_WHAT THE TASK ASKS_. Within the entries underneath, how many lines include the string "inside"? State only the number.

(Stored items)
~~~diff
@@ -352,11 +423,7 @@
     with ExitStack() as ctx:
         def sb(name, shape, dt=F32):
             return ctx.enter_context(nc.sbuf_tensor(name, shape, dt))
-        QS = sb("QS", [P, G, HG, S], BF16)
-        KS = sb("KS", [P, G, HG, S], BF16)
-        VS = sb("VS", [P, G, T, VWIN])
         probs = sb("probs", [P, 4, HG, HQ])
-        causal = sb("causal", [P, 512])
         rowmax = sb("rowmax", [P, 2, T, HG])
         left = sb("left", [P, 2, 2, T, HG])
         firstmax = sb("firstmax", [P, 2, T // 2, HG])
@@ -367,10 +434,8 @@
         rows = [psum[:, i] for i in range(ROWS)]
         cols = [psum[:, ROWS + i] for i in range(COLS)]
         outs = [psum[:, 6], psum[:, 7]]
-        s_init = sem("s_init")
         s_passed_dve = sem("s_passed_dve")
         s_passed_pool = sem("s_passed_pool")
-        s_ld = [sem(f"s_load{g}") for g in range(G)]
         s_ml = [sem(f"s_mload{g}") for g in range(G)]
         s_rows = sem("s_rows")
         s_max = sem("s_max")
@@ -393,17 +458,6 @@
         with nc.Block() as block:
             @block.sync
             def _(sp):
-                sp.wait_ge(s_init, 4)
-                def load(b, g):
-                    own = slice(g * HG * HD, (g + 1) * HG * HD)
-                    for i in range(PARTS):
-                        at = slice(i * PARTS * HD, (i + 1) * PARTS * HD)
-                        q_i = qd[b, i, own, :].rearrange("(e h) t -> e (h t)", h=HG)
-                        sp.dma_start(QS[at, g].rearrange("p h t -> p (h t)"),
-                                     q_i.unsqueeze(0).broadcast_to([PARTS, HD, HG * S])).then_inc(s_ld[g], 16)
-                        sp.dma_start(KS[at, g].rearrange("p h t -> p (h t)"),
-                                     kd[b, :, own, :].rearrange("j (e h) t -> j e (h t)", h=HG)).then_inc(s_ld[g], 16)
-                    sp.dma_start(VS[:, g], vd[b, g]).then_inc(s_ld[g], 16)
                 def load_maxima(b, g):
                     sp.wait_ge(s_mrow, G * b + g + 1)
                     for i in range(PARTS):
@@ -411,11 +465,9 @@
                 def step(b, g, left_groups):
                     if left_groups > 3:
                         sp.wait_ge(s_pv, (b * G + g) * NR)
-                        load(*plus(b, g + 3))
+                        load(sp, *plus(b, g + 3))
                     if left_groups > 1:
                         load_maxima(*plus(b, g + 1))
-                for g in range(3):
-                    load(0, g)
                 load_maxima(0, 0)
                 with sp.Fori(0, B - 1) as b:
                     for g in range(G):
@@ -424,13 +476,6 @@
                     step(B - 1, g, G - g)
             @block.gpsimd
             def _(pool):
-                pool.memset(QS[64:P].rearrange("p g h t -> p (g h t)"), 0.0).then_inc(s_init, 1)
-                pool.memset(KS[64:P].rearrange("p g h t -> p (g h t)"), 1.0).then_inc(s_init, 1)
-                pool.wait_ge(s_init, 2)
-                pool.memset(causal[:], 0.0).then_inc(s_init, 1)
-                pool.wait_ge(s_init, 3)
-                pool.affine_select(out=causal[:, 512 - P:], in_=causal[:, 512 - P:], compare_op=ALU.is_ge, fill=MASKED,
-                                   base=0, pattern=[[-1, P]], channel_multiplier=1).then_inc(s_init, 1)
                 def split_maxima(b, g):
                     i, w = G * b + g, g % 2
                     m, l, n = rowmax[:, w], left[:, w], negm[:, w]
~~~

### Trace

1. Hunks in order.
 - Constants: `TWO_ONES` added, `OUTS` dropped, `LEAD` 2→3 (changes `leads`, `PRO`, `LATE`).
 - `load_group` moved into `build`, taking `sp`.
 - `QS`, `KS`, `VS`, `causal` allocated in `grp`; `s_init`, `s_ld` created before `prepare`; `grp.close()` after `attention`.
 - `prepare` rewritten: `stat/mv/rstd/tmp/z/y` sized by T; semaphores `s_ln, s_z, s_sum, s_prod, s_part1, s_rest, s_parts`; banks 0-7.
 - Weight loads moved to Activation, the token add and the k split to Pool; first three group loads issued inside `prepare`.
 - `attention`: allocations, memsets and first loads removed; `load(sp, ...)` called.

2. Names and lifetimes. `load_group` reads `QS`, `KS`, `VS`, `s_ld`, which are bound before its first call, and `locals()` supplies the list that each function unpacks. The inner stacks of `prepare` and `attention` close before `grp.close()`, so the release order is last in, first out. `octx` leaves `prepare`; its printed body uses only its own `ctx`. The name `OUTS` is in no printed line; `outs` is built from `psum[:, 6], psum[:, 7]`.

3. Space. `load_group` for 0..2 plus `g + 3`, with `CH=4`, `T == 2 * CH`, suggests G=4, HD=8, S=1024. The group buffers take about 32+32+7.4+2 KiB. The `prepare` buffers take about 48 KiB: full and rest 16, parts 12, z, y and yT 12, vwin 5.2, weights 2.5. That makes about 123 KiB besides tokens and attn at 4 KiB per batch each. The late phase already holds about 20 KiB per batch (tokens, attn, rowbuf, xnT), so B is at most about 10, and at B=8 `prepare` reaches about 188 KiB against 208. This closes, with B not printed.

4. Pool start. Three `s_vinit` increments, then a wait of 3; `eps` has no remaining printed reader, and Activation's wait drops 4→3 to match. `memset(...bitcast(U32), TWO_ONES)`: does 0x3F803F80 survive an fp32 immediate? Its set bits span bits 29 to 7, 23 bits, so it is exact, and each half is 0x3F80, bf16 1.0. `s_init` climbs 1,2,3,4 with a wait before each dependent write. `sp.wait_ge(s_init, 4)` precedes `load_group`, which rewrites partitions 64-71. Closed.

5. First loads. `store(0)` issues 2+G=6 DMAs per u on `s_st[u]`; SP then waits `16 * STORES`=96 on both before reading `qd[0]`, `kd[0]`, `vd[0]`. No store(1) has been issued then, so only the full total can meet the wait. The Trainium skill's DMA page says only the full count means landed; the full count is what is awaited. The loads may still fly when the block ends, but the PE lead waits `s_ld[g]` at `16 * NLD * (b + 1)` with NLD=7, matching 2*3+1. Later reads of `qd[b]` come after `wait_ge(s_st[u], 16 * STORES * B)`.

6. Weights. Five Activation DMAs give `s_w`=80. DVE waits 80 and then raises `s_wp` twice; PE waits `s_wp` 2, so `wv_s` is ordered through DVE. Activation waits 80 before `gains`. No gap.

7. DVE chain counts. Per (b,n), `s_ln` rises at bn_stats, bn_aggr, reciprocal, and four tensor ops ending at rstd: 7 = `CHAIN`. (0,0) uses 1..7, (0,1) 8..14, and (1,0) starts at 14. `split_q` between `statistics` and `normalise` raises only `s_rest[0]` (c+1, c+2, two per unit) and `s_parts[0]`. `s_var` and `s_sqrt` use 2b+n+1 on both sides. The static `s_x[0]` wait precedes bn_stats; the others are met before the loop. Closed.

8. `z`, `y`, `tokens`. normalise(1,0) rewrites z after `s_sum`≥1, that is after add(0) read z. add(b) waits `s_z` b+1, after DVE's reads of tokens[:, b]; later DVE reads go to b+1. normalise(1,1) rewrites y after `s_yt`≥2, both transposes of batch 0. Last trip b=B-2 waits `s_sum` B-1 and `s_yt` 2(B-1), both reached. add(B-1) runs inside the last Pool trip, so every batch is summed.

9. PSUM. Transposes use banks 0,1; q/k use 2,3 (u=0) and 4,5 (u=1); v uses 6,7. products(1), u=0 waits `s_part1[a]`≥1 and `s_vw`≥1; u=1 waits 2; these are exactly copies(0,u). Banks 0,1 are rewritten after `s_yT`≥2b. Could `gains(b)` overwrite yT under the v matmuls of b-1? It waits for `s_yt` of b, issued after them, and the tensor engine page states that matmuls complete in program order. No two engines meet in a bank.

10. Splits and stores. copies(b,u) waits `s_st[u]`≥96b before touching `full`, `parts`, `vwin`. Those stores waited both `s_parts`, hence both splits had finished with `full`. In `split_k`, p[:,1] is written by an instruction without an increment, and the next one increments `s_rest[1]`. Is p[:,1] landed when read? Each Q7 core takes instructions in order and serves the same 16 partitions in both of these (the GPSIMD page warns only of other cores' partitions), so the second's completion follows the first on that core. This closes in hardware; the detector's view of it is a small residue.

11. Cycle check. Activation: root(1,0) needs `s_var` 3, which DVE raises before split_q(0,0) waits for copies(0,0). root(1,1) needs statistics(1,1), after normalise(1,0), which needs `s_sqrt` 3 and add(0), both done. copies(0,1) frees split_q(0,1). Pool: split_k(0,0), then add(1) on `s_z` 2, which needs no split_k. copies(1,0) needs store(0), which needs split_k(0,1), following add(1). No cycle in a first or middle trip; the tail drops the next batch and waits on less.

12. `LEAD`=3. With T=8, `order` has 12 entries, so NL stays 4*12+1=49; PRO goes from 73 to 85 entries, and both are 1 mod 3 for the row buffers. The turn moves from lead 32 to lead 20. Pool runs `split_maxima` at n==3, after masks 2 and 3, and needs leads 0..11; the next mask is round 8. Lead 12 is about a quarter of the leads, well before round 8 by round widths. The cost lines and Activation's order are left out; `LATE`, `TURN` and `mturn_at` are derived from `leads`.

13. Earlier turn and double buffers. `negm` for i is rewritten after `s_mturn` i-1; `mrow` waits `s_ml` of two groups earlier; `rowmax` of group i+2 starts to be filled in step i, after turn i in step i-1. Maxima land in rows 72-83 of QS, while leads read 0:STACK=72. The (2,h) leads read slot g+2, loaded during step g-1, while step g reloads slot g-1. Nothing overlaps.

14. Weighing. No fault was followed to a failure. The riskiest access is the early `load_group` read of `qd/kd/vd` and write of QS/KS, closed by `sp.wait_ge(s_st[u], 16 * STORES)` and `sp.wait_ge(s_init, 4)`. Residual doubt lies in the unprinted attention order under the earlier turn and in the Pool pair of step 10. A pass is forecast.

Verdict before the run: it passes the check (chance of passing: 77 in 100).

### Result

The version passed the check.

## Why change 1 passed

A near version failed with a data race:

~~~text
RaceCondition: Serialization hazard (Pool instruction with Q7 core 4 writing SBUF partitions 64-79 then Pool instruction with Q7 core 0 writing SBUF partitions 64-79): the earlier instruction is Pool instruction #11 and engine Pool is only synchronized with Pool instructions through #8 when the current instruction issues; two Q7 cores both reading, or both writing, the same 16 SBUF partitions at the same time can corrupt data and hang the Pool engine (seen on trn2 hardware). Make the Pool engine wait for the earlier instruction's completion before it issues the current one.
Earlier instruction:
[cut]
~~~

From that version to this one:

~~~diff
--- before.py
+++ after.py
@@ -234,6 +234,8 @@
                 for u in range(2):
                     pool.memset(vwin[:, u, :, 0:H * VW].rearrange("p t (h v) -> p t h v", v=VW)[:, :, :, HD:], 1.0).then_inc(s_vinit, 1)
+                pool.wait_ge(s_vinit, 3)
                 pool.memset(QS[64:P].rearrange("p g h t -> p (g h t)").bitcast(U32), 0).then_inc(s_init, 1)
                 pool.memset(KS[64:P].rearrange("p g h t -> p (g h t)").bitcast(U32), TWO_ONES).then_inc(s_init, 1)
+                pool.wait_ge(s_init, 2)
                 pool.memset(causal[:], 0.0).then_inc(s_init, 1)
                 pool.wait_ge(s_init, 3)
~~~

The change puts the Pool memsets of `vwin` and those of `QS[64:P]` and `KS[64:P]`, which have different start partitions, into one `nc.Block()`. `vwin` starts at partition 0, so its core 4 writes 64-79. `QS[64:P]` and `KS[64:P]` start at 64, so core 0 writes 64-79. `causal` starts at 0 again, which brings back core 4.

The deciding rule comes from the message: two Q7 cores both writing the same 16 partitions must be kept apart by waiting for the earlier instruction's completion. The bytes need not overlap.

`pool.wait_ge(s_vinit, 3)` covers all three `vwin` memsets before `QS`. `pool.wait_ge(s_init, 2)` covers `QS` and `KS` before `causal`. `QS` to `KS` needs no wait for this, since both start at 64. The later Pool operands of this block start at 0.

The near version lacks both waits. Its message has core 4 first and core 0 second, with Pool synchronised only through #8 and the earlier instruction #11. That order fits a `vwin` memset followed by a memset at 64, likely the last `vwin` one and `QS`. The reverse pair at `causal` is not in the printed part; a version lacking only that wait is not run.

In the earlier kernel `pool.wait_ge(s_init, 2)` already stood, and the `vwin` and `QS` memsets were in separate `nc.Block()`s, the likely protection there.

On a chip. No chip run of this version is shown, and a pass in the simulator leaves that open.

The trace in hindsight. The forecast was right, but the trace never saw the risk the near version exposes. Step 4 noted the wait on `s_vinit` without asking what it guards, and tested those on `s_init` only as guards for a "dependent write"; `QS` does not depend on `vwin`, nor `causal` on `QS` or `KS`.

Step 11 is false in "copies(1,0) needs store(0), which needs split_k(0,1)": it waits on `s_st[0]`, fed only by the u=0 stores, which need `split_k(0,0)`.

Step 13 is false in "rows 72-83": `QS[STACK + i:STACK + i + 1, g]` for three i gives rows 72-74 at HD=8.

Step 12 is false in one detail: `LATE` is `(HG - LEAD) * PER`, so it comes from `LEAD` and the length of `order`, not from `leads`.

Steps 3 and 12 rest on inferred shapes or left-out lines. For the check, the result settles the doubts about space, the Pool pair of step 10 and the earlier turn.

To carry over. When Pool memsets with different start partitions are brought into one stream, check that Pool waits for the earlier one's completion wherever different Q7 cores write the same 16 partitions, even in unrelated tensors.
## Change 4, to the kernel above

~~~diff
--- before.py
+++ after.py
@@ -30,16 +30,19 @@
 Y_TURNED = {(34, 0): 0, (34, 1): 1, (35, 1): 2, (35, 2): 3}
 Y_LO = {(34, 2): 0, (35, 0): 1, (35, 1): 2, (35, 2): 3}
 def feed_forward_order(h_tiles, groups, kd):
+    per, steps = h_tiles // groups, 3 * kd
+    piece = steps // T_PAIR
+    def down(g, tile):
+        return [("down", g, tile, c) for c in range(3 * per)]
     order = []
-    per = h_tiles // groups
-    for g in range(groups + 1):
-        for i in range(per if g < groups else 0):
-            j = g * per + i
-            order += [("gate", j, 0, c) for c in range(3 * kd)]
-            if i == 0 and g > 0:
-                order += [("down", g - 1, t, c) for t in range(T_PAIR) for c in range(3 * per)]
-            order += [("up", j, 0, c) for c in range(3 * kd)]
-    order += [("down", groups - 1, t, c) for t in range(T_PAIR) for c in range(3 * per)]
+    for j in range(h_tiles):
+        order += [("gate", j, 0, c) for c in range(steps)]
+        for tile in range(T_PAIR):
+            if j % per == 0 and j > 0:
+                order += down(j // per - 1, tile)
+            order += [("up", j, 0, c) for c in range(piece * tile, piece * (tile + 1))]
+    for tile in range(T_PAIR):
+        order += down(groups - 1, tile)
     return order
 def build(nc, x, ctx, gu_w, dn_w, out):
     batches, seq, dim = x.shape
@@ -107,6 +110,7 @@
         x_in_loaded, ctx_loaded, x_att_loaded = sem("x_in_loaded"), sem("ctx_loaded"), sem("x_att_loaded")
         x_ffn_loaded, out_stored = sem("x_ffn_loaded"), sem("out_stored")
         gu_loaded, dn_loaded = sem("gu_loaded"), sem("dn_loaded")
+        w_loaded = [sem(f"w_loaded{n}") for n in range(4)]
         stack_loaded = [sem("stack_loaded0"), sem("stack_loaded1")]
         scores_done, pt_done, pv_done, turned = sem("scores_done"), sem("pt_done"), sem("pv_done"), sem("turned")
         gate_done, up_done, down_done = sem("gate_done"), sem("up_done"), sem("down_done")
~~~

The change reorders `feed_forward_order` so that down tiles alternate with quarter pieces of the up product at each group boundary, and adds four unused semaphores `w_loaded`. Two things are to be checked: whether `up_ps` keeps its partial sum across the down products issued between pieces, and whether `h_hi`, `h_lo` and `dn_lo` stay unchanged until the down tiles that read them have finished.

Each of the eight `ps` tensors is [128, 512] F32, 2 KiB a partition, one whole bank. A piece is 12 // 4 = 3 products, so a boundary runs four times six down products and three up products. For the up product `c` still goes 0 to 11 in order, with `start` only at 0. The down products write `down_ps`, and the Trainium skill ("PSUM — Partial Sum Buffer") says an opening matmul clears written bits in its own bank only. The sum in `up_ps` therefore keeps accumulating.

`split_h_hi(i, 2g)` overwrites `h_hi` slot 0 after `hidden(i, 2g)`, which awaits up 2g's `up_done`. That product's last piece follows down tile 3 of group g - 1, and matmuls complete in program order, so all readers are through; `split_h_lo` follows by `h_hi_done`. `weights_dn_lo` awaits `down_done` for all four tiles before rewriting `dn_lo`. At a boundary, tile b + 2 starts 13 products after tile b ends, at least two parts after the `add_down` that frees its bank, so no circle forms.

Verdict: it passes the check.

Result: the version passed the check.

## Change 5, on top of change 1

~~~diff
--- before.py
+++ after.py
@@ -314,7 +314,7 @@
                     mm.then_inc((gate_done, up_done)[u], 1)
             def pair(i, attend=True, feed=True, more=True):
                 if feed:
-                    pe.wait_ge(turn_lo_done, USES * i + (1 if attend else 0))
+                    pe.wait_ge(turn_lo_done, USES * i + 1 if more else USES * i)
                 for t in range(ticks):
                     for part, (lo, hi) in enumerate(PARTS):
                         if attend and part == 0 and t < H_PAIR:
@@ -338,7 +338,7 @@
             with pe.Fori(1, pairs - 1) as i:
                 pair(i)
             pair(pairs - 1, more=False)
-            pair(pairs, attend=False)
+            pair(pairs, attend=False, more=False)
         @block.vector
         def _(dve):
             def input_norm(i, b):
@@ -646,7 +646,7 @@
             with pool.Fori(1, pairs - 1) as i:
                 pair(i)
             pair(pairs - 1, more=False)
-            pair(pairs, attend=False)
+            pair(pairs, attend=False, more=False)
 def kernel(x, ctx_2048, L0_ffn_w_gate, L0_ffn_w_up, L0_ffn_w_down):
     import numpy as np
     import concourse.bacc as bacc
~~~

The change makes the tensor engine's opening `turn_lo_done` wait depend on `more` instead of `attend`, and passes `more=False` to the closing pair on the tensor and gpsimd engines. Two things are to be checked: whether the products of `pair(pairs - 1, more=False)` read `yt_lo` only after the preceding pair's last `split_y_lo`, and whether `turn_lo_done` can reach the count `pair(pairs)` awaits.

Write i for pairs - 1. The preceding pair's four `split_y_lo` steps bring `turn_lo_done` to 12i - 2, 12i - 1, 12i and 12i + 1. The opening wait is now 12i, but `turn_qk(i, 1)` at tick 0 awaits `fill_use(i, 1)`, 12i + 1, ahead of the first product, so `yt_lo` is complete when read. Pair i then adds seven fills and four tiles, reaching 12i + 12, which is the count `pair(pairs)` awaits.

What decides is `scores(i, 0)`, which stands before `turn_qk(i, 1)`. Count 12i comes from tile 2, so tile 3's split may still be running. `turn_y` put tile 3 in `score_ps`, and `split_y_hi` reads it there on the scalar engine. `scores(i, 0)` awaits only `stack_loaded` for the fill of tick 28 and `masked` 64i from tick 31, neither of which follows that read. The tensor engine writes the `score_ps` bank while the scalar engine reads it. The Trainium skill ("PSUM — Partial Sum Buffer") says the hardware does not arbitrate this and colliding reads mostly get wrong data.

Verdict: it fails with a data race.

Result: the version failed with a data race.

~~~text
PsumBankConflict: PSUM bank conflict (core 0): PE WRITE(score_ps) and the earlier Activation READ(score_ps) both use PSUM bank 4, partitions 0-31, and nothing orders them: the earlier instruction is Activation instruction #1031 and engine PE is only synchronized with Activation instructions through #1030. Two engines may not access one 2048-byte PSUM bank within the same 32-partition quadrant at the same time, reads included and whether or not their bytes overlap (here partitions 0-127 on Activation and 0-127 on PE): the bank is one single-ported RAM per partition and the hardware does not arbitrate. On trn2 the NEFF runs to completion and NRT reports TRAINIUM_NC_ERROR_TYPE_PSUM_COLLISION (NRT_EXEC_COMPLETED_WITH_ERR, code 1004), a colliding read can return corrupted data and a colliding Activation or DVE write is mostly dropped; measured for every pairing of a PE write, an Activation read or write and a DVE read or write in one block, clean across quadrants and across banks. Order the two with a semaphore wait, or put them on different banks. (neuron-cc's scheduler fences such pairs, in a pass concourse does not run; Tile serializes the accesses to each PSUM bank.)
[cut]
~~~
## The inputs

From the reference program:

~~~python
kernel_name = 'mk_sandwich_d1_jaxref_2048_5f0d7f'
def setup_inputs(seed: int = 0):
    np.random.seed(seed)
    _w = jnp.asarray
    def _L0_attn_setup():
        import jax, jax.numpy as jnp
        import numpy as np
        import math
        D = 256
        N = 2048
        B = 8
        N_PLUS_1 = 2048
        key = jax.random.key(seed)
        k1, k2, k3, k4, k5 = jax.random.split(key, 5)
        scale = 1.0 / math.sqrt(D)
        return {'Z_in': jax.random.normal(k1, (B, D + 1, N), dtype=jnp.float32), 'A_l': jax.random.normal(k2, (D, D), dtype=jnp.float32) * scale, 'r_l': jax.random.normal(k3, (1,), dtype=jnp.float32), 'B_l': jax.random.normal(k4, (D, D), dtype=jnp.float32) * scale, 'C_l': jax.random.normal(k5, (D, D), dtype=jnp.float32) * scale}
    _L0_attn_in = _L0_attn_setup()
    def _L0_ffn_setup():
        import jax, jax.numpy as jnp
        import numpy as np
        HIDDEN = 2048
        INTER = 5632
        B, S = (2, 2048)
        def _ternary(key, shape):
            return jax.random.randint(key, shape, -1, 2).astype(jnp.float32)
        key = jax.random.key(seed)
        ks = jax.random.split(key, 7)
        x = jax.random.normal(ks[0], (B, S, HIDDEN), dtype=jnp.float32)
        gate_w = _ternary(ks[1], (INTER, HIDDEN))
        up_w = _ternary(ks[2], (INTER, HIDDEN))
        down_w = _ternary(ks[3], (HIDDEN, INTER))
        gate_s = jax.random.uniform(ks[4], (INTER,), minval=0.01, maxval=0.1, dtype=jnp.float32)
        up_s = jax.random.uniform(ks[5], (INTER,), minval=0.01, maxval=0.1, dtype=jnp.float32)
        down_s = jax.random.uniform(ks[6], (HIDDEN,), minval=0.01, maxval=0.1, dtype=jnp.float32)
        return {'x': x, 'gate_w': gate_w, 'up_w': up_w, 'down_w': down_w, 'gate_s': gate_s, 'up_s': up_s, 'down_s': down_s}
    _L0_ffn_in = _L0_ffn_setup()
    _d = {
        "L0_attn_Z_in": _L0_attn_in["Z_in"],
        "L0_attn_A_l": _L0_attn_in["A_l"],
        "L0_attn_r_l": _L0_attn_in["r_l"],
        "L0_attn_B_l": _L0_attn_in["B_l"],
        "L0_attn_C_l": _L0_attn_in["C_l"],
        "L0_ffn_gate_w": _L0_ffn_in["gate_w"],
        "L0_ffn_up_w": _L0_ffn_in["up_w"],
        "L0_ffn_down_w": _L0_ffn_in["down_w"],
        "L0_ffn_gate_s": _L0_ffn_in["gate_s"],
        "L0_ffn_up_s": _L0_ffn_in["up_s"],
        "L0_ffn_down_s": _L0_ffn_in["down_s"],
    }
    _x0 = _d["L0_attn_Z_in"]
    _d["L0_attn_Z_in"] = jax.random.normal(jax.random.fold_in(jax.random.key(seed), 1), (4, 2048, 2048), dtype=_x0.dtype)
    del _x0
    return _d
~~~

_RESPONSE TO THE TASK_. 2